Short proteins can rarely be predicted with nearly 100% confidence because of limited evidence, but most standard gene annotation tools do not provide an estimated false discovery rate (FDR) for marginal predictions, instead choosing ad-hoc cutoffs for amino acid length or coding score. However, even without confident individual predictions, statistically sound conclusions can be made when considering short ORFs in aggregate; for example, the overall number of ORFs under natural selection to maintain protein-coding potential can be estimated.

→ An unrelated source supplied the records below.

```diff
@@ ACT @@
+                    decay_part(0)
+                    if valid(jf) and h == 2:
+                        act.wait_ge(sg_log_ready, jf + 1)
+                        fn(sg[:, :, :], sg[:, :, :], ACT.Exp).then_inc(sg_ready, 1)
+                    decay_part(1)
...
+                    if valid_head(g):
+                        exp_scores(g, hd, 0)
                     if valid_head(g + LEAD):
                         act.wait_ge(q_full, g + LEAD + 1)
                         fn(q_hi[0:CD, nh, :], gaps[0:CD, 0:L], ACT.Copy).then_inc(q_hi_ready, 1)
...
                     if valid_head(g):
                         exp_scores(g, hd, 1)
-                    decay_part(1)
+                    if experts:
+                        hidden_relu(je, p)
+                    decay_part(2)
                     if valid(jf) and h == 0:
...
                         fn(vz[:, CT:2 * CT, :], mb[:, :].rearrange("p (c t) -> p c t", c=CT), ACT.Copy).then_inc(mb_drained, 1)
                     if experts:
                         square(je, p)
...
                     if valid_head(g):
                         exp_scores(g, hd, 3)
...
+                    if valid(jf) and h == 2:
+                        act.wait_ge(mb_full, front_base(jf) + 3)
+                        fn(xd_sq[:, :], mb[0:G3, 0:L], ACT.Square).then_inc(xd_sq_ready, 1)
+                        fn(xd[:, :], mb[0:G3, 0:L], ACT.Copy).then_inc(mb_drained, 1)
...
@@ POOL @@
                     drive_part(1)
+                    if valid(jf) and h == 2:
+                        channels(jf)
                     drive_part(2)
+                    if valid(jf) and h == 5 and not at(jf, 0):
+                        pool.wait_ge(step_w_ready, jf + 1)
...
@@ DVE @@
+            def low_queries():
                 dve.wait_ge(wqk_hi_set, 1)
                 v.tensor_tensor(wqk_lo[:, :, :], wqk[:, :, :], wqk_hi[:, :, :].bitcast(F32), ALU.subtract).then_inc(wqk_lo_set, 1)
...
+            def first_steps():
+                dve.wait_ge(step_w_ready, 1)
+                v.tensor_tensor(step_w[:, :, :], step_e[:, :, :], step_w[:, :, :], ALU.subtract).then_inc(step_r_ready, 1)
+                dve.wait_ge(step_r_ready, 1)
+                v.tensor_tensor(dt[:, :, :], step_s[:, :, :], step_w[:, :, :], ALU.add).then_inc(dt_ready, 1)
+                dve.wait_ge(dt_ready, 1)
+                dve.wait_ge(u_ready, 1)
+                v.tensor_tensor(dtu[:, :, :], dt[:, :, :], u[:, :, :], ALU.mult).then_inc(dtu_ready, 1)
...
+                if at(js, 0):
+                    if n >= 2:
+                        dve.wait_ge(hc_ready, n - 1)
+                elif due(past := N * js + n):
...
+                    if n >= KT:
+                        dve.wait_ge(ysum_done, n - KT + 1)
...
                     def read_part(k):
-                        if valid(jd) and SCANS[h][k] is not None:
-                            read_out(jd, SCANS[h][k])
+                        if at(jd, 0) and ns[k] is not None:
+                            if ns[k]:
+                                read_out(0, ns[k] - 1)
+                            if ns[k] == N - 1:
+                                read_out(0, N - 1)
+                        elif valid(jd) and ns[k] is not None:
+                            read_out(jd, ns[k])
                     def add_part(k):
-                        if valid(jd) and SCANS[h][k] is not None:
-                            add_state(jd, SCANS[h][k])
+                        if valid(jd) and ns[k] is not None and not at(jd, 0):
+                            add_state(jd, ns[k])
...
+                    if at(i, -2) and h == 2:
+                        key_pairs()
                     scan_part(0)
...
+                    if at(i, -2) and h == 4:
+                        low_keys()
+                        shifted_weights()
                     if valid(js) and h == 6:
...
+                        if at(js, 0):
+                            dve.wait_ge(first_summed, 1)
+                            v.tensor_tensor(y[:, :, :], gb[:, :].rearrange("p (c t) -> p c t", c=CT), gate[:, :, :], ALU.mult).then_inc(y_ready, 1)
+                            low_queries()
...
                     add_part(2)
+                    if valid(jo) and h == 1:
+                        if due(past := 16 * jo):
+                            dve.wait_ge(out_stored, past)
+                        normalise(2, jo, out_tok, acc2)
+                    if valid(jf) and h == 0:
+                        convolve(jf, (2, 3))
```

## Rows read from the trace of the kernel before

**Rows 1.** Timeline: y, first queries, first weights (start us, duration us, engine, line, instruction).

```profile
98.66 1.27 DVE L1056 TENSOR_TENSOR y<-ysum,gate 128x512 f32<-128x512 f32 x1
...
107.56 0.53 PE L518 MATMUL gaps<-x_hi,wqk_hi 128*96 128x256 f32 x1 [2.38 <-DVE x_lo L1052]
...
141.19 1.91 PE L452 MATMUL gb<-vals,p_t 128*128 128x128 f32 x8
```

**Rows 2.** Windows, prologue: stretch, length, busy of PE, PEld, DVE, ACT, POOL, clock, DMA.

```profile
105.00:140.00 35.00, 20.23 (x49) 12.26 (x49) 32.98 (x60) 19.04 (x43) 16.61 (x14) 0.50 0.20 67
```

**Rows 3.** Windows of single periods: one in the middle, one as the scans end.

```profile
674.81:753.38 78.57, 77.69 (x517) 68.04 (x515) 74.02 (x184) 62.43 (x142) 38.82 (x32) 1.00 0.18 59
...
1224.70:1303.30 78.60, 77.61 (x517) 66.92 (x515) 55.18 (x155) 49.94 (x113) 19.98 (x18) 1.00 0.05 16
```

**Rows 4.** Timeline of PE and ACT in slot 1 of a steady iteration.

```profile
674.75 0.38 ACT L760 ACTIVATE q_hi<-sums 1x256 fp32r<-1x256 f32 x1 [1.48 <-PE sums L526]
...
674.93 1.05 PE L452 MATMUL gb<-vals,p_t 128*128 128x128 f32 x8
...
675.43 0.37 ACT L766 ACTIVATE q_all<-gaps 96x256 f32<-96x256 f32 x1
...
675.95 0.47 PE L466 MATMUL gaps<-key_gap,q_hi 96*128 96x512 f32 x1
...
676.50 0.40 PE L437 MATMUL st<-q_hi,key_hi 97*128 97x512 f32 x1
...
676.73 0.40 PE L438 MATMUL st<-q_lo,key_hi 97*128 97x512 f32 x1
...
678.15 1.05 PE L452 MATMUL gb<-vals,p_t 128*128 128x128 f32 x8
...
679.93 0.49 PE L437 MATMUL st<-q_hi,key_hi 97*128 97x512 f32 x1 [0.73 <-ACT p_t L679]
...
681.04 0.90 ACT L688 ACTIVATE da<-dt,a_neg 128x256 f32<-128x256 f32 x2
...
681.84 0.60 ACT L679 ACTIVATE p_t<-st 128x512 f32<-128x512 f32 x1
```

To identify short coding sequences in diverse species with high fidelity, algorithms must adapt to composition biases such as GC content, the strength and frequency of Shine-Dalgarno sequence motifs, the availability of closely-related genomes, and the structure of the phylogenetic tree relating these species. We set out to reexamine the assumption that most sRNAs are noncoding by applying simple and adaptable computational and statistical methods to a broad range of bacterial species, paying special attention to controlling for several biases in sRNA ORF sequence properties. We developed a computational method to predict coding ORFs called Discovery of sRNA Coding ORFs in Bacteria (DiSCO-Bac). We then validate the translation of predicted coding sRNA ORFs with experimental data from ribosome profiling and mass spectrometry. We also mine experimental data from various sources to show that many of the resulting small proteins are functional, and a surprising number may be encoded antisense to other RNAs, many of which represent toxin-antitoxin systems.